- Occupations: News anchor, voice actor, media personality
- Years active: 2006–present
- Employer: GBC
- Organization: GTV

= Rebekah Awuah =

Ghanaian journalist

Rebekah Adwoa Awuah is a Ghanaian journalist, who has worked as a news anchor on GTV.

== Education==
Rebekah had her secondary education at Ghana Senior High School in koforidua. She holds a degree in Theater Arts from the University of Ghana, and has also studied law at the Ghana Institute of Management and Public Administration, and Public Management at the University of Wisconsin–Madison.

==Career==
Rebekah began her career GBC in 2009 as a National Service Personnel, and subsequently became a pioneering anchor and documentary producer for GBC in 2010.

=== Rebekah Awuah Foundation ===
Awuah has established a charitable foundation called the Rebekah Awuah Foundation. The charity has provided hygiene and health products to individuals in need. Previous projects have included giving dental products to children, and COVID-19 PPE to seniors, street vendors, and rural citizens.

== Awards and recognitions ==
In 2013, Rebekah Awuah was nominated in the CNN Multichoice African Journalist Awards for her story "African Drumming & Dance".

Awuah won the Ghana Journalists Association – GJA Arts, Entertainment and Domestic Tourism Award in 2013, 2014 and 2015 and 2016. In 2017, she won the Best Business Tourism Award from the Institute of Financial and Economic Journalists (IFEJ). In 2017, she also won Journalist of the Year in the Women’s Choice Awards Africa.

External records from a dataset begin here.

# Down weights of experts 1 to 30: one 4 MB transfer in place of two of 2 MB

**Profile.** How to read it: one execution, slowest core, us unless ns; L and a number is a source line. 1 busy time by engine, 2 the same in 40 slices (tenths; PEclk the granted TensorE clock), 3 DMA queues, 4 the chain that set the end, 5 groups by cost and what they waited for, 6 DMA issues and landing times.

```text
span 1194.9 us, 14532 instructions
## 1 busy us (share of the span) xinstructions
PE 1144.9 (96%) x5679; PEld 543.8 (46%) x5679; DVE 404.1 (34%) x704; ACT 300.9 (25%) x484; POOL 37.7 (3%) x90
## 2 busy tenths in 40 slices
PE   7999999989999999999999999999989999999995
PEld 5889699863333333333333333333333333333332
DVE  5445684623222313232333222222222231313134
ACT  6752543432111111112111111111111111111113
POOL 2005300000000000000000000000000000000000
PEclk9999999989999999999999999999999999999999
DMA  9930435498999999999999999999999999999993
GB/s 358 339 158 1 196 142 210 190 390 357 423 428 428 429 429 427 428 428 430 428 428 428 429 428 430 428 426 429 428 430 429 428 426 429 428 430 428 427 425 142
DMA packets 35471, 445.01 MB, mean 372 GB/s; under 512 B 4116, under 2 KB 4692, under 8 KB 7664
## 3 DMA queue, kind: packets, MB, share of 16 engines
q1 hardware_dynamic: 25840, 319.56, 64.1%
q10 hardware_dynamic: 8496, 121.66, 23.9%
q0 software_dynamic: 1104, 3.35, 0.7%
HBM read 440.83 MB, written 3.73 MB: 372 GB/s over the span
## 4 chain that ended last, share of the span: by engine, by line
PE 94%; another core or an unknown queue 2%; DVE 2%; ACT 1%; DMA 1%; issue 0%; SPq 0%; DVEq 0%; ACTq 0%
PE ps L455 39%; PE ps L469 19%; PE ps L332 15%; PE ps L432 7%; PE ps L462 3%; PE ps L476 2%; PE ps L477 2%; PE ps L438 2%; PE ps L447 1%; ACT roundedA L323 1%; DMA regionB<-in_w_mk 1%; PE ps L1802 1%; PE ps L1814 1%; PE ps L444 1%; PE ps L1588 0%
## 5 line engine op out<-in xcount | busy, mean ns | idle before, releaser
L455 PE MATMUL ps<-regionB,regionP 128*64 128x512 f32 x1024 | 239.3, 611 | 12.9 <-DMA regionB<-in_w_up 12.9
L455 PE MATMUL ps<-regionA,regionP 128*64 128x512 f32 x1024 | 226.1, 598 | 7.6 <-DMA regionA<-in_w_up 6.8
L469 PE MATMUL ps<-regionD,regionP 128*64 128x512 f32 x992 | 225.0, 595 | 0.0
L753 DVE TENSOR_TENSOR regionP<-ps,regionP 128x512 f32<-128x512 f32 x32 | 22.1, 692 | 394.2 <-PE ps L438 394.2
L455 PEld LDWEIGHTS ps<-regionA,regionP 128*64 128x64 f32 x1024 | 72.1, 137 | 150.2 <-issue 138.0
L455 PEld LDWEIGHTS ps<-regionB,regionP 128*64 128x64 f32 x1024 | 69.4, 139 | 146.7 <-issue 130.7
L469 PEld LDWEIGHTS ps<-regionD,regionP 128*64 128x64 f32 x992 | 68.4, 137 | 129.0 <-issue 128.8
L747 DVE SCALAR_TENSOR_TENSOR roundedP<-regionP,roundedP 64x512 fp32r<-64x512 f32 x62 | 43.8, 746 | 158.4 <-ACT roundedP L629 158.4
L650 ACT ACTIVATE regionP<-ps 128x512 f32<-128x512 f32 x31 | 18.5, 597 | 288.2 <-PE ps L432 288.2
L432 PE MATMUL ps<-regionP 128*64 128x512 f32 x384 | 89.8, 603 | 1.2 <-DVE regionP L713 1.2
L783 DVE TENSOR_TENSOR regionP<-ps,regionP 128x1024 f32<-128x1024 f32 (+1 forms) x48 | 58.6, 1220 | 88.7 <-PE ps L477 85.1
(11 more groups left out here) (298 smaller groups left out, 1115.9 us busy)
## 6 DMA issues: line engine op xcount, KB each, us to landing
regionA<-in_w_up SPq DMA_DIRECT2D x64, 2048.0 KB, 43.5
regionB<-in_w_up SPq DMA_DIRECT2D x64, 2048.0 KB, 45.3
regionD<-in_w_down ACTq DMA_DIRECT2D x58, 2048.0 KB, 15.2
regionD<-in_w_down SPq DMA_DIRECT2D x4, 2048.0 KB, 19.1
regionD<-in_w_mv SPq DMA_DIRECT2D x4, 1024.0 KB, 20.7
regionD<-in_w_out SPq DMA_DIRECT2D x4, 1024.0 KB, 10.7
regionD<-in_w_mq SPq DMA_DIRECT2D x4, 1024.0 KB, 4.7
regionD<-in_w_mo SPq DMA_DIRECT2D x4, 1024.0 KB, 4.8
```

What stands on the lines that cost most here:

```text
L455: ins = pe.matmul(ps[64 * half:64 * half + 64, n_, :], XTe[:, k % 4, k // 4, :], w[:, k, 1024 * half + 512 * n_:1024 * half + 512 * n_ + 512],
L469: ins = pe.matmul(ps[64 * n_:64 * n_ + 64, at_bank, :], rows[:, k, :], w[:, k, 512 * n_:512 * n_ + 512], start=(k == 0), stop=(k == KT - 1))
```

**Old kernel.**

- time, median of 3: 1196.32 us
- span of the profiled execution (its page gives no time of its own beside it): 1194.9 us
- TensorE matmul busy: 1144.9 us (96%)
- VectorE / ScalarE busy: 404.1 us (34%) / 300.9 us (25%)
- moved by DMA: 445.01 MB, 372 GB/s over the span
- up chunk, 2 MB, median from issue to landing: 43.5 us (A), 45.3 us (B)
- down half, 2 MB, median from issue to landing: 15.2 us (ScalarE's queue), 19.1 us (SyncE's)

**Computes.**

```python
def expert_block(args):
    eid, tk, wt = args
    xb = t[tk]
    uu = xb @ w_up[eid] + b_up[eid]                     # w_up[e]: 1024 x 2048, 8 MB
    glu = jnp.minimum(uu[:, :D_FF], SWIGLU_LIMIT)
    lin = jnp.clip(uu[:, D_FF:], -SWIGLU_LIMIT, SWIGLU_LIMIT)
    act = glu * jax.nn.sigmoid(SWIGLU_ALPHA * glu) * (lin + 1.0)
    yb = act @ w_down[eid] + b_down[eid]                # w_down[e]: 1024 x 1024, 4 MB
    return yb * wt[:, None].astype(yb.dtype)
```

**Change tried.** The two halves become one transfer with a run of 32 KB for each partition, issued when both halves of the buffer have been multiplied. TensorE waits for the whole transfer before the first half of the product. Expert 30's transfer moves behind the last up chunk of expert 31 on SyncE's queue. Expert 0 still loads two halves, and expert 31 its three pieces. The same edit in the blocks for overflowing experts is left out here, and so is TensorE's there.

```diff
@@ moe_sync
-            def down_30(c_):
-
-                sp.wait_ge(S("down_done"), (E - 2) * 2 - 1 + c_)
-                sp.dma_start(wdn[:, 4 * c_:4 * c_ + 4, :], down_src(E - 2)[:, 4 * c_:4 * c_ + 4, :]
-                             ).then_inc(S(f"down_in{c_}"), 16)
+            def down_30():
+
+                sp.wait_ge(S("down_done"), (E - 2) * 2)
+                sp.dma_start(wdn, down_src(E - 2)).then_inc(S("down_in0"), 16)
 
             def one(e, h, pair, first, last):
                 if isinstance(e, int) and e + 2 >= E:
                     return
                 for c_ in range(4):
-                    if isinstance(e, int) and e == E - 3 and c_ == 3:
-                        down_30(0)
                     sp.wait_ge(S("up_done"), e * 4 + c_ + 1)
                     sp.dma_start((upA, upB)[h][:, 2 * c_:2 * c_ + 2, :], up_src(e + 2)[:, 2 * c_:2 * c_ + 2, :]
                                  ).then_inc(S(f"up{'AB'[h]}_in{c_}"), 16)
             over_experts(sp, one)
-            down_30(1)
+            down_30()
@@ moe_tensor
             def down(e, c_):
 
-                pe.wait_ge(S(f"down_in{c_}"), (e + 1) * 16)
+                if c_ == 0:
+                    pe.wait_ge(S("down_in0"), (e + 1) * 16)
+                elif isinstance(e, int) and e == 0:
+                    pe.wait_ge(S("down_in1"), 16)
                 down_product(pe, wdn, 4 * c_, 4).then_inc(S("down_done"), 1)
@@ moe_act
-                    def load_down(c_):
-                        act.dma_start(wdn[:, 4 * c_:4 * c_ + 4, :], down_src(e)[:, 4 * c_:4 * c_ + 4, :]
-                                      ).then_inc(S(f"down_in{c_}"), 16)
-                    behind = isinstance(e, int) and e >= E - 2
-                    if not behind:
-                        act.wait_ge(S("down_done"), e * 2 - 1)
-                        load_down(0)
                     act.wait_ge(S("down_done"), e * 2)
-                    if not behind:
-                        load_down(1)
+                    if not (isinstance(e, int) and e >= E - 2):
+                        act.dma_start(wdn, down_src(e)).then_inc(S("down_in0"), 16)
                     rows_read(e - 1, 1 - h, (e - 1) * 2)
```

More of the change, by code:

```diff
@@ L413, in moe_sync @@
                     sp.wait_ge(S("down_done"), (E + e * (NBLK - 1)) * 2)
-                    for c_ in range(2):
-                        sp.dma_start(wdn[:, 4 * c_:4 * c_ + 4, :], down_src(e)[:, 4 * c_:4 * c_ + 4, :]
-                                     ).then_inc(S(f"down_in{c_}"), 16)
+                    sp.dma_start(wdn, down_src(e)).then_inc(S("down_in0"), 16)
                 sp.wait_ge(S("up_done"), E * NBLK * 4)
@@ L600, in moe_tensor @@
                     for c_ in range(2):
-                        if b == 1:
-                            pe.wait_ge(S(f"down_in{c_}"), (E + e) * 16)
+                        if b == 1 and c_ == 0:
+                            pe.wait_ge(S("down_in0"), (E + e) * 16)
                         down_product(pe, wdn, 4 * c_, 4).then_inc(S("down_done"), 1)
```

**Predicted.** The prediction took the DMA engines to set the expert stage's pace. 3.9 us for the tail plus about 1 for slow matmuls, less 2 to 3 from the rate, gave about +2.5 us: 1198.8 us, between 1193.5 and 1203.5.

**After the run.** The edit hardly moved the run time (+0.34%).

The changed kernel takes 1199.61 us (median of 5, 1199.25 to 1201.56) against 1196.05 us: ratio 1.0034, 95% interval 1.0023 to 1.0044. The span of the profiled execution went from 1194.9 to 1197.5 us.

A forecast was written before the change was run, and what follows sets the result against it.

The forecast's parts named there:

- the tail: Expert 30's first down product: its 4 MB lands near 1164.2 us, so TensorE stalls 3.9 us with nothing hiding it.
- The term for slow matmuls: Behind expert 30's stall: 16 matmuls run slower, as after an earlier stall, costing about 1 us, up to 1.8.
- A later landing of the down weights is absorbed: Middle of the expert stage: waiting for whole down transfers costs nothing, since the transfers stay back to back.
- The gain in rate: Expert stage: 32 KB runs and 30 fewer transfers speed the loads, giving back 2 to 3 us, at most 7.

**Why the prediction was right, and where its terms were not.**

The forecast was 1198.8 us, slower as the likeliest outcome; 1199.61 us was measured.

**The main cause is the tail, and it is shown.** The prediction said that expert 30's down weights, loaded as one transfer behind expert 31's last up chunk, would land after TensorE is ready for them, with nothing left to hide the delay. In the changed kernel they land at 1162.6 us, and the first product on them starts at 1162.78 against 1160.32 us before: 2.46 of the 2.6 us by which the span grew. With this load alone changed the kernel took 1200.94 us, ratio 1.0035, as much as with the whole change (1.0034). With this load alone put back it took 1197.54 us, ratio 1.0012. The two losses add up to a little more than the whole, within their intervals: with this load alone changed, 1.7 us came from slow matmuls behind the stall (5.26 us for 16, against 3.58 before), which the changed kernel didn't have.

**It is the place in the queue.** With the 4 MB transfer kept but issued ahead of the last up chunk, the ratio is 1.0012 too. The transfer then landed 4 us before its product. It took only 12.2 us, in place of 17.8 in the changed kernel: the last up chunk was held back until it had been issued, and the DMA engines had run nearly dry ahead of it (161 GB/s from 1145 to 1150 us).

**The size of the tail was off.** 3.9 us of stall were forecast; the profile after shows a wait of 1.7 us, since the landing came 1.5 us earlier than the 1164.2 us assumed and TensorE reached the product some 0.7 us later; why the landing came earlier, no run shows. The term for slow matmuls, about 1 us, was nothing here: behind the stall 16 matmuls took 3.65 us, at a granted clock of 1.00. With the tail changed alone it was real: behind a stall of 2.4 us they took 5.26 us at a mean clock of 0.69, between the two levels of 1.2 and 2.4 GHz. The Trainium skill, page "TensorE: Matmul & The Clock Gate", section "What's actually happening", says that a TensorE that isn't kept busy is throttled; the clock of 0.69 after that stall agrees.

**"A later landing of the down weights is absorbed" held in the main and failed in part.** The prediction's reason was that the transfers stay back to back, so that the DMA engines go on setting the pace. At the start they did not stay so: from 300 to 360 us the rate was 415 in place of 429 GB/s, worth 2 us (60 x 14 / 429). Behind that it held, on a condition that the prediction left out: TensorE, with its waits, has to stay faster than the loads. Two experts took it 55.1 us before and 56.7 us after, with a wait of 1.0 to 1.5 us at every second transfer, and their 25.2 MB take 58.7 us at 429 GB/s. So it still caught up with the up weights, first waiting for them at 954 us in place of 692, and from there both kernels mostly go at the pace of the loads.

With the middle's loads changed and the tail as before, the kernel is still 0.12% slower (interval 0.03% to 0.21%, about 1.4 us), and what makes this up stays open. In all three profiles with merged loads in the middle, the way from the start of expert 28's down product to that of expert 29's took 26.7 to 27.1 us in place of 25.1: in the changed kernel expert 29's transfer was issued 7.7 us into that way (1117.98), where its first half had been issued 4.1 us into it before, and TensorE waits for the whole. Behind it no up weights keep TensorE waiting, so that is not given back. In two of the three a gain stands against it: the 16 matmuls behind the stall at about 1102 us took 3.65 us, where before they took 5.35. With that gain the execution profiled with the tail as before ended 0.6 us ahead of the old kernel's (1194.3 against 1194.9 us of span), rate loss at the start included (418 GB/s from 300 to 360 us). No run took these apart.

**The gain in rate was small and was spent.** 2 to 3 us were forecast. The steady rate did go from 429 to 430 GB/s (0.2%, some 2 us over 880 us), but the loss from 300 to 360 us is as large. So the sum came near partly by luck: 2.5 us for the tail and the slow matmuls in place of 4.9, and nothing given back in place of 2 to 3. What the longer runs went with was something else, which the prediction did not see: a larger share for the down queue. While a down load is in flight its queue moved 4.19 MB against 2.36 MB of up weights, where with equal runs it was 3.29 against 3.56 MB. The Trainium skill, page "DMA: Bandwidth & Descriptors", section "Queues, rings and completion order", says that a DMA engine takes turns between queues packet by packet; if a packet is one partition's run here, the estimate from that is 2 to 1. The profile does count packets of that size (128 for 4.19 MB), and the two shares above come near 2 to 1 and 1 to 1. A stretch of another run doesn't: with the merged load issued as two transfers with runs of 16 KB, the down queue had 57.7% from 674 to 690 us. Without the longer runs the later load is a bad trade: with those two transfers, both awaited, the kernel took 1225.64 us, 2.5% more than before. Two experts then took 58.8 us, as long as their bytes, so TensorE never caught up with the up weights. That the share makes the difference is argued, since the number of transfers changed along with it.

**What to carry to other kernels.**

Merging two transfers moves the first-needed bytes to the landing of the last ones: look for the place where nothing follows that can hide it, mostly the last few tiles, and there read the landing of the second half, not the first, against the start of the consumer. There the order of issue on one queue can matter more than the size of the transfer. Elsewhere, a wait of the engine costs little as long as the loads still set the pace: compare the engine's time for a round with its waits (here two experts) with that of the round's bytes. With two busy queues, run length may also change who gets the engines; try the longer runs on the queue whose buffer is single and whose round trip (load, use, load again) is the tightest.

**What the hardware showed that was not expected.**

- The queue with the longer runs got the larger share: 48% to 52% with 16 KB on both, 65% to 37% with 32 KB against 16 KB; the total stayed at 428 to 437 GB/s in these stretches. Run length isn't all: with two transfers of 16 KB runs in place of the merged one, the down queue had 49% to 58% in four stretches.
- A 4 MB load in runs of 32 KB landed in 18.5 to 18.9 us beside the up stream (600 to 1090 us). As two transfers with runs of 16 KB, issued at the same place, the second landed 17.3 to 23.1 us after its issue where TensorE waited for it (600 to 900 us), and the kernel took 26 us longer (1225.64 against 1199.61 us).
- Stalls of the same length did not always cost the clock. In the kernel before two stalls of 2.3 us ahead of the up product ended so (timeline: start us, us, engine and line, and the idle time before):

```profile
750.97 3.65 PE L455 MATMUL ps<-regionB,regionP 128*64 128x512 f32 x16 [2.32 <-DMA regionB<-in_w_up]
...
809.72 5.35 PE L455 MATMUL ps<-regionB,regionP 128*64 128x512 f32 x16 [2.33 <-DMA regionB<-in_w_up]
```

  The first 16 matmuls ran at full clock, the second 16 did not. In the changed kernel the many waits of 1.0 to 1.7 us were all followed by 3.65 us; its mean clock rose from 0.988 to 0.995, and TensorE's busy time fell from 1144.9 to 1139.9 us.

She was nominated for Energy Reporter of the Year at the Ghana Energy Awards in 2021, and won the award in 2022. In December 2021, she was named a Fellow of the Media Capacity Building Initiative for Reporting on Disability (MCBIRD) for her work on the story "Cloak of Invisibility: PWD’s Making Strides Amid Challenges".

In January 2022, Awuah was elected secretary of the Arts & Tourism Writers Association of Ghana (ATWAG).